Student Co-op Homes launches groundbreaking share offer
News item
National body Student Co‑op Homes (SCH) is today (10 October 2019) launching a community share offer that aims to grow a vibrant co‑op housing market in the UK – and cultivate the next generation of co‑operators who can build a stronger society.
Today’s students in higher education face increasing pressure, debt and mental health challenges. Student housing co-ops are a solution that can break the cycle of high-cost, poor-quality private rents that drive up debt and exacerbate poor health.
Housing co-ops are affordable, not-for-profit homes that students manage and maintain themselves. There are no landlords and everyone works together for mutual benefit. They provide the conditions to nurture new generations of resilient, healthy graduates who can enter the workforce and shape society from a stronger position.
There are currently three student housing co-ops successfully operating in the UK – in Birmingham, Edinburgh and Sheffield. Already, graduates from these co-ops have gone on to form co-operative enterprises and live and work in co-ops.
Other student housing co-ops have been set up in Glasgow, Nottingham and Brighton but are struggling to buy property in a fiercely competitive market. SCH is launching the community share offer to raise up to £2million from investors so it can buy properties to lease to these student housing co-ops at affordable rates. It is SCH’s ambition is to increase the number of beds offered in student housing co-ops from 120 to 10,000.
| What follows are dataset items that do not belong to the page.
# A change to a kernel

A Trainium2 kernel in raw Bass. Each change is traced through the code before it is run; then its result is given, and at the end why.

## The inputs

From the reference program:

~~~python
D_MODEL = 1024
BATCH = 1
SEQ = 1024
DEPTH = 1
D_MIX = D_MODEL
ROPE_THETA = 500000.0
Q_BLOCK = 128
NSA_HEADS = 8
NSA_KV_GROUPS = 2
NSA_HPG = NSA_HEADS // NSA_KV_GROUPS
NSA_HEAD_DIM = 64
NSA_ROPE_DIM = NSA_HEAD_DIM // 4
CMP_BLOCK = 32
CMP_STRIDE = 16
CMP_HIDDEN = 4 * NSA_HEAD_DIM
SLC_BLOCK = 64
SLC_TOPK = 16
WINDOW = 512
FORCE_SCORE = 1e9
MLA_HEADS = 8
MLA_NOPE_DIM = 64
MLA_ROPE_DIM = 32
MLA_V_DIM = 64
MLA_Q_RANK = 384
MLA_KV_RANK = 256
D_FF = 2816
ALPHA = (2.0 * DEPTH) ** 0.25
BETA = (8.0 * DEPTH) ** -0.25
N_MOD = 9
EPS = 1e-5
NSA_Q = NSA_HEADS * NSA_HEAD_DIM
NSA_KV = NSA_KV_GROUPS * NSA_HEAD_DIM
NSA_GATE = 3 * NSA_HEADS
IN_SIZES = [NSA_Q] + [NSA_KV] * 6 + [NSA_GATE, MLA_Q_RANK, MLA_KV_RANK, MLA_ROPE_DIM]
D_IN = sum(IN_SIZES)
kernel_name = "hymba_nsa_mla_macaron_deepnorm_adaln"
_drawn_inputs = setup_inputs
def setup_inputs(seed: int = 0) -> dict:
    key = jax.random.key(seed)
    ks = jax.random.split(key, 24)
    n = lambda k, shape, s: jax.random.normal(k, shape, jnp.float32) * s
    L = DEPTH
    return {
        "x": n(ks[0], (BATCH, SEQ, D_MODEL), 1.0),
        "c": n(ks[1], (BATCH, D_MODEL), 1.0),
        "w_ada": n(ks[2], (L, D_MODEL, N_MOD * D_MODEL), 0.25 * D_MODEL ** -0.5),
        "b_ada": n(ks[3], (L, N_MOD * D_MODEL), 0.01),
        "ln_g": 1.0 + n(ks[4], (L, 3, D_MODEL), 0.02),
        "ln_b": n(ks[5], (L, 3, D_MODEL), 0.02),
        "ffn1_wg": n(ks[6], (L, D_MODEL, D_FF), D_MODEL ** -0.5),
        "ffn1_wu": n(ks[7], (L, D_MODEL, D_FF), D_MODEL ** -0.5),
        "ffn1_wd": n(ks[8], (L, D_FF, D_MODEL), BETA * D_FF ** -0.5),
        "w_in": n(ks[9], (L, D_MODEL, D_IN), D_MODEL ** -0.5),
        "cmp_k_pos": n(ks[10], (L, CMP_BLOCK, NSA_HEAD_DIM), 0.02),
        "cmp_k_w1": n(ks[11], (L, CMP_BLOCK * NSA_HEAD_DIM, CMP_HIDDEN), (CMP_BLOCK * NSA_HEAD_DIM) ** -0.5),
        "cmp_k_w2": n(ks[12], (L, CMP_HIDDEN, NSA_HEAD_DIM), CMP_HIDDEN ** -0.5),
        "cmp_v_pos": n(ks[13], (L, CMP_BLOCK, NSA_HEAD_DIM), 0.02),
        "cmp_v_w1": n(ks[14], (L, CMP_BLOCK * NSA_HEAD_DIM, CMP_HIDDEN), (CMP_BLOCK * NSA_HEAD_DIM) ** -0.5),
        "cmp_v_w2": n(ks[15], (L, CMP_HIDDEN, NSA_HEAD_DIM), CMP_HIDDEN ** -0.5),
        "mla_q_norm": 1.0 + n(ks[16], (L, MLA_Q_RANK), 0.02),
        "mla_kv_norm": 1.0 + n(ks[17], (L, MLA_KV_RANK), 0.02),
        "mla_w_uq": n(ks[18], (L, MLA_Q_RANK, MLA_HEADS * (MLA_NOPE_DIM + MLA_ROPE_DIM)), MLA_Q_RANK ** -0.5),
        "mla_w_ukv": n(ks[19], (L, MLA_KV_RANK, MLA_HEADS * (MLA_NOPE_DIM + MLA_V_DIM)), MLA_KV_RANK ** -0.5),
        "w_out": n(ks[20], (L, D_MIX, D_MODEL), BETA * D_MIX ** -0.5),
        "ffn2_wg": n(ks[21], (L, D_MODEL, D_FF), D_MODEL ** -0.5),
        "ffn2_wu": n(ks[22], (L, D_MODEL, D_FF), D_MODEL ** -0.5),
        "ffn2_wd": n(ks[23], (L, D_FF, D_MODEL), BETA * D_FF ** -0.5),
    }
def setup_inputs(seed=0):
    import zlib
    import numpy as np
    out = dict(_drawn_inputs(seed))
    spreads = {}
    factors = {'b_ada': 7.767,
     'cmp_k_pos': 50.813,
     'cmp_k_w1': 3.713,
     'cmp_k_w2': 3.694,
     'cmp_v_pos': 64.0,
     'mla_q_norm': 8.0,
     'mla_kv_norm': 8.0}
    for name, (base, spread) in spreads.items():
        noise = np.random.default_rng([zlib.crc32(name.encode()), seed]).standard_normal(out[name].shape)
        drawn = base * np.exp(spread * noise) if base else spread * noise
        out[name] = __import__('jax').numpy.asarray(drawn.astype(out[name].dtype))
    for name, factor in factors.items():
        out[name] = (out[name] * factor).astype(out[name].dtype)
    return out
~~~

Vivian Woodell, Director of Student Co-op Homes, said: “We are urging people and organisations to invest in our share offer so we can raise vital funds to break the cycle of poor-quality, high-cost student rents and vastly improve the lives of young people in higher education.”
Community share offers are a popular approach to raising finance, in which people and organisations invest large or small sums of money and become co-owners of vital enterprises – from affordable housing to community pubs to green energy.